The obvious consequence of the decline of American families is that the original culture and religion of the U.S. is declining. Today Protestants are less than 50 percent of the U.S. population while Catholics are less than 25 percent.
So, instead of comparing today’s rich small American families with numerous poor African families, you should compare modern American families, who are no longer large enough to preserve their culture and religion, with American families of 100, 200 and 300 years ago who were numerous enough to preserve their culture and religion.
The men and women who built the United States with their best values and wealth had large families. Therefore, it makes no sense to accept population control propaganda that chooses only large poor families from India or Africa when the best example is the millions of large families that built the United States, lifting their nation out from spiritual, cultural and financial poverty and making it great and Christian.
Despite having a lot of wealth, the United States is already facing demographic problems with low birth rates. But Brazil, which has not even reached the level of wealth in the United States, is also already facing similar demographic problems.
NPR said,
“Brazil has undergone a demographic shift so dramatic that it has astonished social scientists. Over the past 50 years, the fertility rate has tumbled from six children per woman on average to fewer than two — and is now lower than in the United States.”
NPR mentioned preference changes, especially of women, as the cause of the Brazilian low birthrate, but it did not explain what caused them.
What happened 50 years ago, according to NPR, that changed Brazil so much demographically that it reduced its population?
In the 1970s the CIA created a document called NSSM 200 for the U.S. government, classifying Brazil as one of the main nations that should be the target of secret population reduction policies. Among these policies were widespread dissemination of birth control and cultural stimuli so that girls and women might spend as much time as possible studying, as a way to avoid marriage and pregnancy.
The CIA plan worked so perfectly that today even a Brazilian president defends and practices birth control without the slightest pain in his conscience. President Jair Bolsonaro does exactly what the CIA planned 50 years ago.
Brazil is already in the process of a demographic crisis, but Bolsonaro and other advocates of birth control do not realize the danger. Sooner or later Brazil will be forced to import millions of immigrants, as the Brazilian population is already suffering demographic aging, and the nations that have these millions of immigrants to send are the Muslim nations.
From the point of view of demography and Catholicism, it is a mistake for Bolsonaro to accept birth control policies for himself and for Brazil.
As a follower of Jesus, what do I think? Those who follow the Bible know that children are blessings. A large family is God’s will. From this perspective, any method of birth control disrupts God’s plans to multiply blessings in Christian families.

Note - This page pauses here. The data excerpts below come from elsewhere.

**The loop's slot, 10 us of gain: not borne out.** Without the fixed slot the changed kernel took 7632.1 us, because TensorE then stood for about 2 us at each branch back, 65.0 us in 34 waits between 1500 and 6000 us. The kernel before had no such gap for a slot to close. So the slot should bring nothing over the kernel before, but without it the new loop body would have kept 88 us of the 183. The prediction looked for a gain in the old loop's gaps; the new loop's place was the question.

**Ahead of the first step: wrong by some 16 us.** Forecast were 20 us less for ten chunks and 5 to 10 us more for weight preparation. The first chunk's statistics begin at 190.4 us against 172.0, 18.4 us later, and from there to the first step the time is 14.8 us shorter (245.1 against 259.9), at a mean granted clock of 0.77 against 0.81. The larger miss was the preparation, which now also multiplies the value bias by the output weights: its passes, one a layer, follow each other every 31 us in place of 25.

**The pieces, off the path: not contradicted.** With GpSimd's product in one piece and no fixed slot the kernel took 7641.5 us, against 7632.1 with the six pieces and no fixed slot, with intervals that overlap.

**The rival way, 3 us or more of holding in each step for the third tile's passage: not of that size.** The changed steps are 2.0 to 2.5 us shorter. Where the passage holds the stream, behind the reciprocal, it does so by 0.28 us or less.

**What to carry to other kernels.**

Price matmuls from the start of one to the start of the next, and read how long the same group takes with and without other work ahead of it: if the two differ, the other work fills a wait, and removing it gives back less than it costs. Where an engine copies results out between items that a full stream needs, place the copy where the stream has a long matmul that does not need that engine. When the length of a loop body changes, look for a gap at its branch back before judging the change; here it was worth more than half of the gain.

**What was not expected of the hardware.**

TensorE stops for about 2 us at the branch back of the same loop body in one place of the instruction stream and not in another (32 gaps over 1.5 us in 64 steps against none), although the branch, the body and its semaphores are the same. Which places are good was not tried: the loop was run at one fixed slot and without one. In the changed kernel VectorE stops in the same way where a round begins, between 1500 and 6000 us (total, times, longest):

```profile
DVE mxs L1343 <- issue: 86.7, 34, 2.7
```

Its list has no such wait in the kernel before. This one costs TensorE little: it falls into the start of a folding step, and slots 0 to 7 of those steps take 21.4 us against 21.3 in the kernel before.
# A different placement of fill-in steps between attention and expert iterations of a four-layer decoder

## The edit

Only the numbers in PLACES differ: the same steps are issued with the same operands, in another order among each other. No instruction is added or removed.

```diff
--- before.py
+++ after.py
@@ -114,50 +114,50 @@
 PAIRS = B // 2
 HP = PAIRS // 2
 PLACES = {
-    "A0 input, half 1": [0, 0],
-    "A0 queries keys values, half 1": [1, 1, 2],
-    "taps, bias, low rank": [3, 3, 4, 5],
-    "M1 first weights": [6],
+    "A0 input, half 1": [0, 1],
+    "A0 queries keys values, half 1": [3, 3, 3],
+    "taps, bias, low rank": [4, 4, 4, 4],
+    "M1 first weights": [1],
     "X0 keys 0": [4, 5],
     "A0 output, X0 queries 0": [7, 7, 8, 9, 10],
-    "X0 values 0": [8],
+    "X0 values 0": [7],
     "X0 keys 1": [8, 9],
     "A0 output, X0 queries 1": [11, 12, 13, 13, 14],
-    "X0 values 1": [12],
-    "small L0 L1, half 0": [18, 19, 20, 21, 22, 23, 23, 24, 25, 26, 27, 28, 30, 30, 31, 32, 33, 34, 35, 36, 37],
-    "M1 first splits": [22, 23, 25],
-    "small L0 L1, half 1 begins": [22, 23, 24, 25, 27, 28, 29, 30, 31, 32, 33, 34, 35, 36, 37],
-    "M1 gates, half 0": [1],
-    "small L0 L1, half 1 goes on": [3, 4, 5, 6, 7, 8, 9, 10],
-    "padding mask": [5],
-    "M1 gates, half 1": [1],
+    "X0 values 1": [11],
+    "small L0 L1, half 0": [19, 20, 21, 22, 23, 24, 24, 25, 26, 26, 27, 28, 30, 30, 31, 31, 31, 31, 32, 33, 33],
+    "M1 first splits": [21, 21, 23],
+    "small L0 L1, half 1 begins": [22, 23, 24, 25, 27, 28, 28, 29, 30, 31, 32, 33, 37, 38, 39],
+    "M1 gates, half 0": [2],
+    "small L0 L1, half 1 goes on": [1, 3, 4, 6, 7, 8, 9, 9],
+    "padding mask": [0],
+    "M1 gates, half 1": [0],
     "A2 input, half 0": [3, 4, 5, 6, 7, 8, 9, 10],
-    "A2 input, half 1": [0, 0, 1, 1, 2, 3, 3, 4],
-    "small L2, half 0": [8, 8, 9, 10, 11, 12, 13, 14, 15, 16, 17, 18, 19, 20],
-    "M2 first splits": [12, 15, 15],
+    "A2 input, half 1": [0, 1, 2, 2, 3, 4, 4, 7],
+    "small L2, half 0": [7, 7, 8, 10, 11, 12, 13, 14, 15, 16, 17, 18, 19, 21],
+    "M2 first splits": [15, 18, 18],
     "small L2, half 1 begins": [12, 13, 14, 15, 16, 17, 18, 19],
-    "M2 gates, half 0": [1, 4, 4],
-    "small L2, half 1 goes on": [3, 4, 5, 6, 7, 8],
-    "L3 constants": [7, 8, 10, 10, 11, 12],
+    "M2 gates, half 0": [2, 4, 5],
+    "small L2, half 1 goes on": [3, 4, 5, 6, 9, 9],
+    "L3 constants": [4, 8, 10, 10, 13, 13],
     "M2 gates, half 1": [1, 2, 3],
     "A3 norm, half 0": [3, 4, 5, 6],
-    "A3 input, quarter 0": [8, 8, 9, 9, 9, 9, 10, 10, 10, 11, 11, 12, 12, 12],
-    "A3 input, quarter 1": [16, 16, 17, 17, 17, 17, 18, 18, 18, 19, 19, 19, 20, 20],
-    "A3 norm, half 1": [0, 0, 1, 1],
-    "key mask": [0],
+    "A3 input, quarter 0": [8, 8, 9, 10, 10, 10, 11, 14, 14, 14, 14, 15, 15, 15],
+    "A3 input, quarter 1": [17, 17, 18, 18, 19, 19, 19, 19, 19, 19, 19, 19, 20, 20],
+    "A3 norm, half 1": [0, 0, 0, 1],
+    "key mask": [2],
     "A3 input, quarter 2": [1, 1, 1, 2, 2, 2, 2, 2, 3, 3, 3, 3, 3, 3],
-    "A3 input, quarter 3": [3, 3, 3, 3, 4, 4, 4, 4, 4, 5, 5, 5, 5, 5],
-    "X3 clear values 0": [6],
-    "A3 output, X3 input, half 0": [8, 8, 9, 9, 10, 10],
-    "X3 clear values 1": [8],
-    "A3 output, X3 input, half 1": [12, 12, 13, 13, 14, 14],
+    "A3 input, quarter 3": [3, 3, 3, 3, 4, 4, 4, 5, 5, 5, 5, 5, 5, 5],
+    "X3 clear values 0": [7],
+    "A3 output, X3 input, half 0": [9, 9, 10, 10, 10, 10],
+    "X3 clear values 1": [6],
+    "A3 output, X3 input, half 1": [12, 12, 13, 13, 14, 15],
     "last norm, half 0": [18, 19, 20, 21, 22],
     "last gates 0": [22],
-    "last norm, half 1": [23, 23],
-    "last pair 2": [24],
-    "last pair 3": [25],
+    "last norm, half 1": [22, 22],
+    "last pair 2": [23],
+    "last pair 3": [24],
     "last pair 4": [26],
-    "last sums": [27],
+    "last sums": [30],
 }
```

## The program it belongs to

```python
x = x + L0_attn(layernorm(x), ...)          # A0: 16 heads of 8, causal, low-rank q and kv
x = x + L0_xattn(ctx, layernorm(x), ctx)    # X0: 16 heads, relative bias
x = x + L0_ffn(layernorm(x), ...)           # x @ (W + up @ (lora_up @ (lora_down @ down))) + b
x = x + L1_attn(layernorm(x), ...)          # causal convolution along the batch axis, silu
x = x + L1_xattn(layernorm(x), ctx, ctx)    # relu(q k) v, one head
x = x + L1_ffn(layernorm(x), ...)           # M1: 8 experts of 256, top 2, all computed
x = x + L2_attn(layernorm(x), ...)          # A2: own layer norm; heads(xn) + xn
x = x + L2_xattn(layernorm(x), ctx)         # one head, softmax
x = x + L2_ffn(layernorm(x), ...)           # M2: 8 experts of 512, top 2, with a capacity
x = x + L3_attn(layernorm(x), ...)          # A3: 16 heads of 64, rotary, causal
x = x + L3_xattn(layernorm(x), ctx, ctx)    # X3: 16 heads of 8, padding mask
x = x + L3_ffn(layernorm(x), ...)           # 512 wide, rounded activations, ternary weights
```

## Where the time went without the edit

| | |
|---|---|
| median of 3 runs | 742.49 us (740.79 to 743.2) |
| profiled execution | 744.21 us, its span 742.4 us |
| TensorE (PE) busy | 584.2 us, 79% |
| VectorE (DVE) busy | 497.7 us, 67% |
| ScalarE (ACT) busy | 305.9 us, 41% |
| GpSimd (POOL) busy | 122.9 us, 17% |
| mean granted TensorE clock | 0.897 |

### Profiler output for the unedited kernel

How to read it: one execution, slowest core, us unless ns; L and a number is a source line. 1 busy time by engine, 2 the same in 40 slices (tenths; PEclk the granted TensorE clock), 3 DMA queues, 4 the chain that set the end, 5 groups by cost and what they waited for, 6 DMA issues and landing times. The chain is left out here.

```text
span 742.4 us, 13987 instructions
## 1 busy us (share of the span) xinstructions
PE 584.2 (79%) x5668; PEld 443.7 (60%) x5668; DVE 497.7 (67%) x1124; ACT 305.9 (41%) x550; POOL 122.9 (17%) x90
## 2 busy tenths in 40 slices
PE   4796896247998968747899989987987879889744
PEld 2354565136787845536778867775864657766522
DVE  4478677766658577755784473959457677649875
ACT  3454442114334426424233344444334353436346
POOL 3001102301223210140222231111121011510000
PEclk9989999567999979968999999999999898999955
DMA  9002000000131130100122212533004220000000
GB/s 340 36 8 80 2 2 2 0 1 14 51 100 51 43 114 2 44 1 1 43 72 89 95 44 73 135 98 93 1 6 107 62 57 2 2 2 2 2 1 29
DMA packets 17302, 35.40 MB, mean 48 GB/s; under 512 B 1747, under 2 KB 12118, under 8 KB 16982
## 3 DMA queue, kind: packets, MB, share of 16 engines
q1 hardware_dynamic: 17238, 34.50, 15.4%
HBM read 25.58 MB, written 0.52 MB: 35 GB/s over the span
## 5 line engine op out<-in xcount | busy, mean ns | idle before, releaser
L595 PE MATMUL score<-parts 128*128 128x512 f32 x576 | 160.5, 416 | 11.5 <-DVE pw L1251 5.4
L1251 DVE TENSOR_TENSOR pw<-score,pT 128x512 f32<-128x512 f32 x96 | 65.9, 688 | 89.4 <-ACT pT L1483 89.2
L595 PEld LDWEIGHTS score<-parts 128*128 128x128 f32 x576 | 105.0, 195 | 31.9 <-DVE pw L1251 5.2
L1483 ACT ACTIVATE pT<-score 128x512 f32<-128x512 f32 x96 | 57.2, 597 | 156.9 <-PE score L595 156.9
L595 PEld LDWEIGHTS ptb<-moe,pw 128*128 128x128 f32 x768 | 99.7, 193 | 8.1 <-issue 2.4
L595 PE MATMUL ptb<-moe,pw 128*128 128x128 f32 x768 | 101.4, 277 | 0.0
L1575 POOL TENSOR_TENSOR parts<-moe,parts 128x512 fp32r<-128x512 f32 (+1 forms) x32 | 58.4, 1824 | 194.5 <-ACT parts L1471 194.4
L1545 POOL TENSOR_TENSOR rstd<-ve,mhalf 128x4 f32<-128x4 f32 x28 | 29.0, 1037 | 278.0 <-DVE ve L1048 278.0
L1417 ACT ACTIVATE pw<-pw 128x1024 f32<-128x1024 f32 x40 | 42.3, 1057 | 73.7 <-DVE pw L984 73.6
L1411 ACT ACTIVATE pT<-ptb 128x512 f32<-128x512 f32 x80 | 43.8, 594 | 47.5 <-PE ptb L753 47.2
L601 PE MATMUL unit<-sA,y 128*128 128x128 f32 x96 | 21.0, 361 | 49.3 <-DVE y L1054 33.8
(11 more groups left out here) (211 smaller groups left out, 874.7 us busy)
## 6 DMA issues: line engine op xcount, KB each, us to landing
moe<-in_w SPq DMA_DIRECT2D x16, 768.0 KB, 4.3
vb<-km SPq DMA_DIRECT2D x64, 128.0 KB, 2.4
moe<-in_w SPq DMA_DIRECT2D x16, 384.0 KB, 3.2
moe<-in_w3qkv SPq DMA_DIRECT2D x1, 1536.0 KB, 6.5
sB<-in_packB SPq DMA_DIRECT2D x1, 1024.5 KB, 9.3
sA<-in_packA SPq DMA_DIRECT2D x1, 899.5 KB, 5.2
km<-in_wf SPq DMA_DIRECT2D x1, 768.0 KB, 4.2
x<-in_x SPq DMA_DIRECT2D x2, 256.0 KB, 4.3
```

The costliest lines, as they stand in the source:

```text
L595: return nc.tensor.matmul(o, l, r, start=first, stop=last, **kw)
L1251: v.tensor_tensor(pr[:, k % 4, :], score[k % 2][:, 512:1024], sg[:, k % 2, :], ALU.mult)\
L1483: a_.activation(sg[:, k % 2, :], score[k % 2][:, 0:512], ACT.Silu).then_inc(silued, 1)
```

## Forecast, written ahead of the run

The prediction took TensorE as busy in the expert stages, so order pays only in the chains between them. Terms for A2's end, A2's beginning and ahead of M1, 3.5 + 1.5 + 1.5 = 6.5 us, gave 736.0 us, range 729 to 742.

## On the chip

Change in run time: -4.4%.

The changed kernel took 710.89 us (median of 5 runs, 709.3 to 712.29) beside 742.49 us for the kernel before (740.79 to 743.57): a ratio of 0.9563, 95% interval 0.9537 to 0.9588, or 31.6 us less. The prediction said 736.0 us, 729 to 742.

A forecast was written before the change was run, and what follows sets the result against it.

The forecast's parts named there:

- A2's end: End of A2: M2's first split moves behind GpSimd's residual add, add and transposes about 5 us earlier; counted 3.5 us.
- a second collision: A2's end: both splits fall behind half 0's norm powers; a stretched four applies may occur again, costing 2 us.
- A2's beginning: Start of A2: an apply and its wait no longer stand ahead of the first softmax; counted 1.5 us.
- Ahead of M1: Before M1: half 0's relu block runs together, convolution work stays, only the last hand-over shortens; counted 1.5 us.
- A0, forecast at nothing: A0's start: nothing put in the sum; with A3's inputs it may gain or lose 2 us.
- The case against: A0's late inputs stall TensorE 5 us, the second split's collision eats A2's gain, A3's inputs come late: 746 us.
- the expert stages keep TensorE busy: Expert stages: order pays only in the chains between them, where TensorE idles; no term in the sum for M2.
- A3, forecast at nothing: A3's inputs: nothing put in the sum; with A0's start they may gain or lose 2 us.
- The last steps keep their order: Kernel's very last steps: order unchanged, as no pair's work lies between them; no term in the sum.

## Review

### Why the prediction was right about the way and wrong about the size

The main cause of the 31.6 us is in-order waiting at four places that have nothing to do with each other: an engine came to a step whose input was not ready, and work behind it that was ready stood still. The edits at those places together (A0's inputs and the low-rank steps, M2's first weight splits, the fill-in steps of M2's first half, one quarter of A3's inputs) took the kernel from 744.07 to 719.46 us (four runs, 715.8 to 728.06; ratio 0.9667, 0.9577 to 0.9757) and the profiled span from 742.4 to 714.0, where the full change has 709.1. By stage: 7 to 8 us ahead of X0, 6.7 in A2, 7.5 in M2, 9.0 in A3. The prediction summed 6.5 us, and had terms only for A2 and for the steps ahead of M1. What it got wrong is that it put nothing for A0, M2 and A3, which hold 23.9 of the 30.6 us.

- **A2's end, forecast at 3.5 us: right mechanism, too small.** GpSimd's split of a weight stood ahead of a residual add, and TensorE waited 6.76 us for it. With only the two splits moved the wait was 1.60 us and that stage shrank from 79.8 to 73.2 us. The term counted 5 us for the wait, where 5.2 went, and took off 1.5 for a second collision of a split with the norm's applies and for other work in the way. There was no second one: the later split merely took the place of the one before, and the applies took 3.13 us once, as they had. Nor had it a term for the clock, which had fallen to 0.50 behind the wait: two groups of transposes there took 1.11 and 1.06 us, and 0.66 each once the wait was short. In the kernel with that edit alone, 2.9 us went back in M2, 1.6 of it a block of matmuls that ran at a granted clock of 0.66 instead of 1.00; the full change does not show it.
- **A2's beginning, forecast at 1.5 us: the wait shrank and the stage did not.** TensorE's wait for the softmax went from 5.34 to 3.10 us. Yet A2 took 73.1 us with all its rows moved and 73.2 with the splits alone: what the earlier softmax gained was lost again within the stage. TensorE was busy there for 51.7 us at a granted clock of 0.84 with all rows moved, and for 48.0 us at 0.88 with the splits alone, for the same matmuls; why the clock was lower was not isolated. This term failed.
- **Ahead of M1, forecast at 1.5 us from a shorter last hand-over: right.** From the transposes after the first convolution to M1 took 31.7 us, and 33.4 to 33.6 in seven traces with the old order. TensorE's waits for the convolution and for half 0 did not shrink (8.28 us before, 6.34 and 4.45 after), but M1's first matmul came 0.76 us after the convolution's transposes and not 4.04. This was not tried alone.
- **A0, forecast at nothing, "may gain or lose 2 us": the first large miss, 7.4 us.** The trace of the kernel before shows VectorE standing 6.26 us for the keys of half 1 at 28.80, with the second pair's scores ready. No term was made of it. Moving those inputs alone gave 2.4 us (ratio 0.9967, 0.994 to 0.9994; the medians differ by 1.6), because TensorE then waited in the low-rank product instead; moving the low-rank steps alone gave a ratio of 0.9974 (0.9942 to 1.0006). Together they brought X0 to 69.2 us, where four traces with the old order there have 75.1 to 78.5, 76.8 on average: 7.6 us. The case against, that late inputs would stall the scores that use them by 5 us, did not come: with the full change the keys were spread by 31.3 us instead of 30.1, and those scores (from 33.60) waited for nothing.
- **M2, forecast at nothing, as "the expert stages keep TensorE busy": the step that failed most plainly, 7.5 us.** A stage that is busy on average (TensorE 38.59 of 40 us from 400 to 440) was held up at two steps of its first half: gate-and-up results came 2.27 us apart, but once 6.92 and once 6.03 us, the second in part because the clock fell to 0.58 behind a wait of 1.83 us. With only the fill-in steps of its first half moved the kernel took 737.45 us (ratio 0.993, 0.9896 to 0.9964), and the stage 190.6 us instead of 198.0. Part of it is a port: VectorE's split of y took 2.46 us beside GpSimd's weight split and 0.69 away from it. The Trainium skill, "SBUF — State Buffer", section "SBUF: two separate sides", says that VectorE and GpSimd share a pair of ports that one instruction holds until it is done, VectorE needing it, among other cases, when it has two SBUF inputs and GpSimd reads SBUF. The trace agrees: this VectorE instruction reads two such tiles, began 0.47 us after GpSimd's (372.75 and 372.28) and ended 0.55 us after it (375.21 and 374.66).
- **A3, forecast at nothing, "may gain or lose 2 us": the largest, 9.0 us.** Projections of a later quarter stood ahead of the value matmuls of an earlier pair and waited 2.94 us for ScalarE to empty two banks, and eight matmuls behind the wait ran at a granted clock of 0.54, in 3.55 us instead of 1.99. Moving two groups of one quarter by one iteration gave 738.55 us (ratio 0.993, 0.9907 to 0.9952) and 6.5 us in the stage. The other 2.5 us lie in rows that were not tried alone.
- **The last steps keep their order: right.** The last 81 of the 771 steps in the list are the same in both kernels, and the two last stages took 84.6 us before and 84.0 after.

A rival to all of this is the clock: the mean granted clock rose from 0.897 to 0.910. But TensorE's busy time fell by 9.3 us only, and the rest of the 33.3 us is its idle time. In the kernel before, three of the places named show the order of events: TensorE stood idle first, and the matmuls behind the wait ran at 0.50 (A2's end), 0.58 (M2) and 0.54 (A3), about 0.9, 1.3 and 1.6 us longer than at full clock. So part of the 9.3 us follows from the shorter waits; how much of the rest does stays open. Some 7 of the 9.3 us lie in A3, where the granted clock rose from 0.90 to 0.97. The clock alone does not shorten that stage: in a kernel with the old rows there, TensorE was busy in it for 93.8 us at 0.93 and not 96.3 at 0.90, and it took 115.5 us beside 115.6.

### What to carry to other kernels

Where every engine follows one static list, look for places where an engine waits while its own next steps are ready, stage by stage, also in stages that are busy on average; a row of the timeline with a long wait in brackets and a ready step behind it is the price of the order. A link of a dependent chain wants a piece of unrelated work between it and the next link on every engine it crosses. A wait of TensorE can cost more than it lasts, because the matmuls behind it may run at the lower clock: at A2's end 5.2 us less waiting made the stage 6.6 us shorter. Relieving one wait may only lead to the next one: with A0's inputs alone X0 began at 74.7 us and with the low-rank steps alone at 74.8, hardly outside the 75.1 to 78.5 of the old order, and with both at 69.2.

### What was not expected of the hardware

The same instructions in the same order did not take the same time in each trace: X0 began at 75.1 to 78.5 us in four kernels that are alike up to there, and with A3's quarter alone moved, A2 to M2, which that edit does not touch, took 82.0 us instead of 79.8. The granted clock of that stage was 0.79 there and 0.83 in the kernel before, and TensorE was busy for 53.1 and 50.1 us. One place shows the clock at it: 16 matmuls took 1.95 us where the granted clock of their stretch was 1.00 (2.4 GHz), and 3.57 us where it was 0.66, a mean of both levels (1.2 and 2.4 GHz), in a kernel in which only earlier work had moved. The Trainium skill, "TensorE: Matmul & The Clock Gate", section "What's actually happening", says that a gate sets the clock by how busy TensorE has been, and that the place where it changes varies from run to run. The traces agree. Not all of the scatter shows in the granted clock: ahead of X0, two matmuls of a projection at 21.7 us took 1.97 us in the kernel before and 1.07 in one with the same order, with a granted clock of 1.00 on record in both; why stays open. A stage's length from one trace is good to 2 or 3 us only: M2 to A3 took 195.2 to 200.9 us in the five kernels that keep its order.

However, whoever does not follow Jesus and the Bible seriously is obliged to see children as blessings and have a large family? No. In fact, the Bible says that the offspring of people who do not know God will disappear. From this perspective, birth control in these people’s lives only helps to fulfill God’s will.
Christians should follow the beautiful model of the large families in the Bible and the United States in their past Protestant generations who were hardworking, ethical and had many children.
Those who do not follow Jesus and the Bible should be free to sterilize themselves.